Work order
Of all the entries below, retype only the lines from the one with "Verdict before the" through the one with "RaceCondition: Single-core race (core 0)", exactly as they appear.

[Start of Attachment]

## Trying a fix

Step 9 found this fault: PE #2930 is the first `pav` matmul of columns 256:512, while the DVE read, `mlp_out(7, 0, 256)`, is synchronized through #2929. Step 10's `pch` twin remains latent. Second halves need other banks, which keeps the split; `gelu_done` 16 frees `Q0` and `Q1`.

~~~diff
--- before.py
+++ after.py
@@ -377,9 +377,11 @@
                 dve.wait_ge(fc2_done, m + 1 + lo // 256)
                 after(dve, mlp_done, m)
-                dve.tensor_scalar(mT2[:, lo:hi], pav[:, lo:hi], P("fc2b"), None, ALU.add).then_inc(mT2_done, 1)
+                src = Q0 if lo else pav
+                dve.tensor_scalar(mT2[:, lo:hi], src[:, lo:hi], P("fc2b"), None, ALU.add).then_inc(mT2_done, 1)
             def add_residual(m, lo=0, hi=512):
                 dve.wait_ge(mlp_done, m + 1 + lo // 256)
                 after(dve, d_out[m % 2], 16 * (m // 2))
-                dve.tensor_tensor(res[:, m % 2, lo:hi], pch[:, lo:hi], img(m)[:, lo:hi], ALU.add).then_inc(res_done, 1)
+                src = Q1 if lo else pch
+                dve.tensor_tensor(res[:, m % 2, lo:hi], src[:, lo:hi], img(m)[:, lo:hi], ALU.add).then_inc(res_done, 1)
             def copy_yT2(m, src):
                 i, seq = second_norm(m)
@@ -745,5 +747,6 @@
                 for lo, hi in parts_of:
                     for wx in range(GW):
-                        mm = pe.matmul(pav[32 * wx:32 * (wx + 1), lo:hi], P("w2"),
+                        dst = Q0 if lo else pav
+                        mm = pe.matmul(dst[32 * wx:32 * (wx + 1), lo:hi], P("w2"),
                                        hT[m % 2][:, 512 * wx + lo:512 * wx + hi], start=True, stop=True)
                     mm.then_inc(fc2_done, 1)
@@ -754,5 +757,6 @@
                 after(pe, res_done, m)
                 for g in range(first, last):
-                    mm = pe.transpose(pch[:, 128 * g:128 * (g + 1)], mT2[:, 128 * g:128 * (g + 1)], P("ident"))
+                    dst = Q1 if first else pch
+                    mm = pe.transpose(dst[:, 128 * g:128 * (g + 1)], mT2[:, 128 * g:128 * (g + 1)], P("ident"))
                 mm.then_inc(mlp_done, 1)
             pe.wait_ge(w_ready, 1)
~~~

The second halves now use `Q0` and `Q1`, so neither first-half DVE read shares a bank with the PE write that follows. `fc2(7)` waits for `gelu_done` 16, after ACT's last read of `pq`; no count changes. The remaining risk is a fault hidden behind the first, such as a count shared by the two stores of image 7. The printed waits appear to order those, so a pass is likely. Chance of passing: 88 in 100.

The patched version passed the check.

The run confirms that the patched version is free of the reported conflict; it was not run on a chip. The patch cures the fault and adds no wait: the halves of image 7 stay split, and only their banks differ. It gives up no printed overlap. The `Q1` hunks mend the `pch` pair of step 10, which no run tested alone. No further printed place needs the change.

[End of Attachment]
[Start of Attachment]

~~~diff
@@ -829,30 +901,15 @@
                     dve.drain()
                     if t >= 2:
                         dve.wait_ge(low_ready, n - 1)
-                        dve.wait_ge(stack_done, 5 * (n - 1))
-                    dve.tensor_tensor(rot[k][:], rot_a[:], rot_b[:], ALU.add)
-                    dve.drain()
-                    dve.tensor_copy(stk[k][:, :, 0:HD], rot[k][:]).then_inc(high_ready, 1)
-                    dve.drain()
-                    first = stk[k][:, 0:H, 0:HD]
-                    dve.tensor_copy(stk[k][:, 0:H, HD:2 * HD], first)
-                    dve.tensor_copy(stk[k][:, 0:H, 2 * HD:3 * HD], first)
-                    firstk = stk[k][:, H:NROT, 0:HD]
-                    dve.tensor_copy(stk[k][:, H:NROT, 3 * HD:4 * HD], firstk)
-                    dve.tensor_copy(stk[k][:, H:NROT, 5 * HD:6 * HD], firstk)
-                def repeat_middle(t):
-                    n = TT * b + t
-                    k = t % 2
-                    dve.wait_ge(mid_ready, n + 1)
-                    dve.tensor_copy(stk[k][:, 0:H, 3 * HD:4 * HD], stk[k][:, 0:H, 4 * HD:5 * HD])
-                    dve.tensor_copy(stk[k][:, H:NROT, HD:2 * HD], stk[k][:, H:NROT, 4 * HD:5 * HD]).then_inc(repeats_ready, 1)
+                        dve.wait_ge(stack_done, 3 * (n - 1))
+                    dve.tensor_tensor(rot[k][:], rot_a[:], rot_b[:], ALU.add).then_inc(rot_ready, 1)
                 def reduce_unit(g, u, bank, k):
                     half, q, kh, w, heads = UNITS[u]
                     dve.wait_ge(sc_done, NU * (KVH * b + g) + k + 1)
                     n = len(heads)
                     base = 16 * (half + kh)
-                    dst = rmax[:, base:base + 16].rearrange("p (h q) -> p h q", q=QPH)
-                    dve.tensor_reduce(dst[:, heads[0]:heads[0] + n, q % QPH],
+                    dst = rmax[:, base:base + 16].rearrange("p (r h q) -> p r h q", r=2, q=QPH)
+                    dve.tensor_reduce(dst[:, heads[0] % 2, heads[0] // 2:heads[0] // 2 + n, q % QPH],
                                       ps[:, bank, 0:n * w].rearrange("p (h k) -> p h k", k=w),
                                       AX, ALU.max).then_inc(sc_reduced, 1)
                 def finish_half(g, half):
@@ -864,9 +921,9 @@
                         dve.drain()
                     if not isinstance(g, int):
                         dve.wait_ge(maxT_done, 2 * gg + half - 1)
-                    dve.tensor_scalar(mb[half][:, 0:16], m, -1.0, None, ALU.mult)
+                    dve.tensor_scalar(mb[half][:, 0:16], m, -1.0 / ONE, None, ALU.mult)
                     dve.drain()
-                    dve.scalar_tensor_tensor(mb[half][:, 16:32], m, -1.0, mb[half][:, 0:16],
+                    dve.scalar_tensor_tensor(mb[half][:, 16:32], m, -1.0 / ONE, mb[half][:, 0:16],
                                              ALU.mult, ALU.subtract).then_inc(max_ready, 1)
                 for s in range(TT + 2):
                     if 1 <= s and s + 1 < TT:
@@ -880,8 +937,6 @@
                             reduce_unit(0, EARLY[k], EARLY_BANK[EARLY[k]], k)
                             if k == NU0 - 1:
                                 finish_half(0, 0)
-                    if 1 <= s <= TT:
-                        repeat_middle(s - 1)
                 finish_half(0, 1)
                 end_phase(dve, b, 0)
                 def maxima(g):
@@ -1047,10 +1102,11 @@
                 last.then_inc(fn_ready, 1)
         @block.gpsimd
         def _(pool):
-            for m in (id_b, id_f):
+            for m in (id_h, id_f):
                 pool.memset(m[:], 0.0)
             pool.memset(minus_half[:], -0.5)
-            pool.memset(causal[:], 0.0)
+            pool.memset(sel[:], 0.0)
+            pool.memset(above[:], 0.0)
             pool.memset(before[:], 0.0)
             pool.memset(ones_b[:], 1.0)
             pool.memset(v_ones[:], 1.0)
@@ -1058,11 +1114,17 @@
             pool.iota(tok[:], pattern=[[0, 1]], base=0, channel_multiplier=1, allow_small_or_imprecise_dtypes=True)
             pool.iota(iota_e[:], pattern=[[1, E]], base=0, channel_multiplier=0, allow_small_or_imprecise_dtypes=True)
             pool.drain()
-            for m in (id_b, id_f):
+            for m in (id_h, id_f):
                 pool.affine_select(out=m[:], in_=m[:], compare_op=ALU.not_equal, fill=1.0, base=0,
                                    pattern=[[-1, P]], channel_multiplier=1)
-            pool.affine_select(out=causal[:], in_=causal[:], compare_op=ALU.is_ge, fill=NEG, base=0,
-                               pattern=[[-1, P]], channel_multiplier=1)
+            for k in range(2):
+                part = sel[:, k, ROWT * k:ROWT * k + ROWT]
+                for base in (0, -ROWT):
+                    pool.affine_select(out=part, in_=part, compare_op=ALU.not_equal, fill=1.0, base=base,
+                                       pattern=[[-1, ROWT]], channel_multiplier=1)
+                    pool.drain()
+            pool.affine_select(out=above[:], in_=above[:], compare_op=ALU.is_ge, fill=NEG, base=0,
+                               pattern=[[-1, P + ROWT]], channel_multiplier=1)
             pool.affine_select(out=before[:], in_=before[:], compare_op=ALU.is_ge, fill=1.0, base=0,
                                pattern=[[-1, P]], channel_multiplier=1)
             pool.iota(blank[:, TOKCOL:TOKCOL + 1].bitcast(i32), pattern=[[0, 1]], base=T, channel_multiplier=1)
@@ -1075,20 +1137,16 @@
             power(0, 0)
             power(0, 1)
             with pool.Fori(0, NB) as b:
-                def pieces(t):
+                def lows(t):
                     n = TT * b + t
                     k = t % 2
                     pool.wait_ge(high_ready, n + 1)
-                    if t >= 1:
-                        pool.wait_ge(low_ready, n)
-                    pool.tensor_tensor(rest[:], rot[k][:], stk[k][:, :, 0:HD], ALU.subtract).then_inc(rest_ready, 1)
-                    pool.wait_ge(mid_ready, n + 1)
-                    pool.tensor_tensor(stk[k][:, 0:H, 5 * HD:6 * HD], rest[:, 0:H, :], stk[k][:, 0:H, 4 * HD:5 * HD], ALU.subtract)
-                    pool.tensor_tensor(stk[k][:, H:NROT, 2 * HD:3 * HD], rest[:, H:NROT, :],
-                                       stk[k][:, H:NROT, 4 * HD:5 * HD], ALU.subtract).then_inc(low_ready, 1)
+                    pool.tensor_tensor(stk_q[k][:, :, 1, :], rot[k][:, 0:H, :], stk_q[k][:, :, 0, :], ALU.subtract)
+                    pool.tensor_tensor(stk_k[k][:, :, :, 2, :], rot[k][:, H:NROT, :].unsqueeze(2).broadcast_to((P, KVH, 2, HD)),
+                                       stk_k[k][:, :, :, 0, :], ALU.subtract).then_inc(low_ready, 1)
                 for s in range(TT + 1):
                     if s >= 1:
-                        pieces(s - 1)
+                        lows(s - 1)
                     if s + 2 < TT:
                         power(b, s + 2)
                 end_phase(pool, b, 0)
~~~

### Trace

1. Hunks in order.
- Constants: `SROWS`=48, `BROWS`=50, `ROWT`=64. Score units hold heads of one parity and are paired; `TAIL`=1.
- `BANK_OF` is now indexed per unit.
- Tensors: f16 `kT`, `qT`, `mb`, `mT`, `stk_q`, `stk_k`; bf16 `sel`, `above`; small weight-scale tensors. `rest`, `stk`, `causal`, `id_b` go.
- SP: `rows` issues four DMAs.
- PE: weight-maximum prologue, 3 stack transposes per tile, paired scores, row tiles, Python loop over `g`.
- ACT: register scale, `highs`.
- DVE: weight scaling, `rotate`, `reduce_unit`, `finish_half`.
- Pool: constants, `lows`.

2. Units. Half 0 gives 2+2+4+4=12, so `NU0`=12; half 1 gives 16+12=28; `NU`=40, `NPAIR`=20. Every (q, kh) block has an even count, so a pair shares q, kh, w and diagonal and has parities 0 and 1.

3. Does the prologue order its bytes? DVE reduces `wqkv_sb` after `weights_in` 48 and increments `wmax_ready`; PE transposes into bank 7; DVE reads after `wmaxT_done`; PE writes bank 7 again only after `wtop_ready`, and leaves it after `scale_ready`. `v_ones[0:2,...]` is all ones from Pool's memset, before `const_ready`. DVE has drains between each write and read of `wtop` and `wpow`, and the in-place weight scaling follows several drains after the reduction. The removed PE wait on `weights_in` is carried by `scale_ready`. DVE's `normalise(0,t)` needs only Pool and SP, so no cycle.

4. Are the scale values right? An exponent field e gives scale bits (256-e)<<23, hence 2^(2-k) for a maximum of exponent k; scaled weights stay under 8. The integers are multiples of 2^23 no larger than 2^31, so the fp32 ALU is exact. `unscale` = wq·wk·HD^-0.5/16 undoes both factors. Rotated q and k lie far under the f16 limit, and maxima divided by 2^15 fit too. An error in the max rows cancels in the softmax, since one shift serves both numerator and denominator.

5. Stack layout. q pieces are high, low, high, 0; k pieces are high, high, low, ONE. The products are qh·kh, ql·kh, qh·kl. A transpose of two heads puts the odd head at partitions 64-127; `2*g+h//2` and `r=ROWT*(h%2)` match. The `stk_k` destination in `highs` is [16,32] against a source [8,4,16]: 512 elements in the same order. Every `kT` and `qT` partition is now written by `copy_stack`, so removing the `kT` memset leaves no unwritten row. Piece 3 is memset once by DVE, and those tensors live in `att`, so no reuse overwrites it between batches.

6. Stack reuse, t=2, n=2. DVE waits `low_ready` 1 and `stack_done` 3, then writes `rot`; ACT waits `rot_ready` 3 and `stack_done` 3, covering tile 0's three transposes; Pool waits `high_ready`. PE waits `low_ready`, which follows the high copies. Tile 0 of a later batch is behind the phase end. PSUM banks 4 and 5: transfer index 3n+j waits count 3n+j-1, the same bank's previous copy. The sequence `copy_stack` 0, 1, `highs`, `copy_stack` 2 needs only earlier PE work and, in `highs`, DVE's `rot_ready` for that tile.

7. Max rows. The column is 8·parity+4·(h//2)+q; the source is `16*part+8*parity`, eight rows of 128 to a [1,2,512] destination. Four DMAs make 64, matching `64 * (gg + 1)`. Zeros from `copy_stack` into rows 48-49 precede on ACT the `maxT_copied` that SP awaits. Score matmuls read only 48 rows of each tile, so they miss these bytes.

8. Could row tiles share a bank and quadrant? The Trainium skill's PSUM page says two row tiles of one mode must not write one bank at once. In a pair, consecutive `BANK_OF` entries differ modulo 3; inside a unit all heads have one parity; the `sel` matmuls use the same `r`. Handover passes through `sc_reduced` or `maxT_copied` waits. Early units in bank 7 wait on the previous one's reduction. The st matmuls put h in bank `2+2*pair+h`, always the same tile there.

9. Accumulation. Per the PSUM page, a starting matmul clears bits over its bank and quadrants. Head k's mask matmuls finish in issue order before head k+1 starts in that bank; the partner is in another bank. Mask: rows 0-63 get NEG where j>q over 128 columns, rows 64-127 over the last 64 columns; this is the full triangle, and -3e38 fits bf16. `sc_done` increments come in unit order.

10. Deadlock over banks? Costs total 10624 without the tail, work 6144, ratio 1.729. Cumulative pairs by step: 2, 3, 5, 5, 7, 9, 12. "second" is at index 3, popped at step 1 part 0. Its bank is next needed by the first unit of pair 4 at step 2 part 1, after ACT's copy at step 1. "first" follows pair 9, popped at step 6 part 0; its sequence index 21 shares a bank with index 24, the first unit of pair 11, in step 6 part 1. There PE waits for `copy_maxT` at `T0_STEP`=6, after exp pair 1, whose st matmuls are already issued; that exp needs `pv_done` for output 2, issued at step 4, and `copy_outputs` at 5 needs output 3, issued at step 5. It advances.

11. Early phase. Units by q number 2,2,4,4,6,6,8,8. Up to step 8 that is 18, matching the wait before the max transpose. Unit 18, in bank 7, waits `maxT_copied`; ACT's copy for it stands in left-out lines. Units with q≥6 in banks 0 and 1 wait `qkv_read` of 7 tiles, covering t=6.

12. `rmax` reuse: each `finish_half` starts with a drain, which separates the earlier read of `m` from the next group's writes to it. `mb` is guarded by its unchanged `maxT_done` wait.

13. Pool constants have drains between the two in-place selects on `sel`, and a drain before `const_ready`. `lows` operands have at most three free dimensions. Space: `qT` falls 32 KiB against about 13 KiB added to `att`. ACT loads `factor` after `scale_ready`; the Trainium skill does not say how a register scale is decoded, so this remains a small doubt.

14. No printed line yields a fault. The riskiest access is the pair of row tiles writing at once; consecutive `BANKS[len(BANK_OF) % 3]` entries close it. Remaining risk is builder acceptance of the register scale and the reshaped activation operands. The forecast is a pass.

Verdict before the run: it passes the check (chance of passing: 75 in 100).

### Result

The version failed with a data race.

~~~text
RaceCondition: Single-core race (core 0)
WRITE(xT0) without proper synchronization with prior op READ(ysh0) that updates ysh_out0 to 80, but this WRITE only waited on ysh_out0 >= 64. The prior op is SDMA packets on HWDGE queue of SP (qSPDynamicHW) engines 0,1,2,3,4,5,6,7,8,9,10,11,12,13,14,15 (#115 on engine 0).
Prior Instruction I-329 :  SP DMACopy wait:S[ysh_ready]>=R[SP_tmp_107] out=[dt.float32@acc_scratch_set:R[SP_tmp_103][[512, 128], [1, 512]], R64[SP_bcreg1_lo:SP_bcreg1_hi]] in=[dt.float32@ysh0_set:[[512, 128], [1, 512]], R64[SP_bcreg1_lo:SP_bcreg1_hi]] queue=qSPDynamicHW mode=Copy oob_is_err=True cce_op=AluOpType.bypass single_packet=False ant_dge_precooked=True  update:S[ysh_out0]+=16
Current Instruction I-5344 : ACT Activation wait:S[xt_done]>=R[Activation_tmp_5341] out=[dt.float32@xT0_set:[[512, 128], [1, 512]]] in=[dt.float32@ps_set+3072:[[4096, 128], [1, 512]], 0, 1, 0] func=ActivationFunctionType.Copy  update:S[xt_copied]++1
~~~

[End of Attachment]

Answer section
Verdict before the run: it passes the check (chance of passing: 75 in 100).

### Result

The version failed with a data race.

~~~text
RaceCondition: Single-core race (core 0)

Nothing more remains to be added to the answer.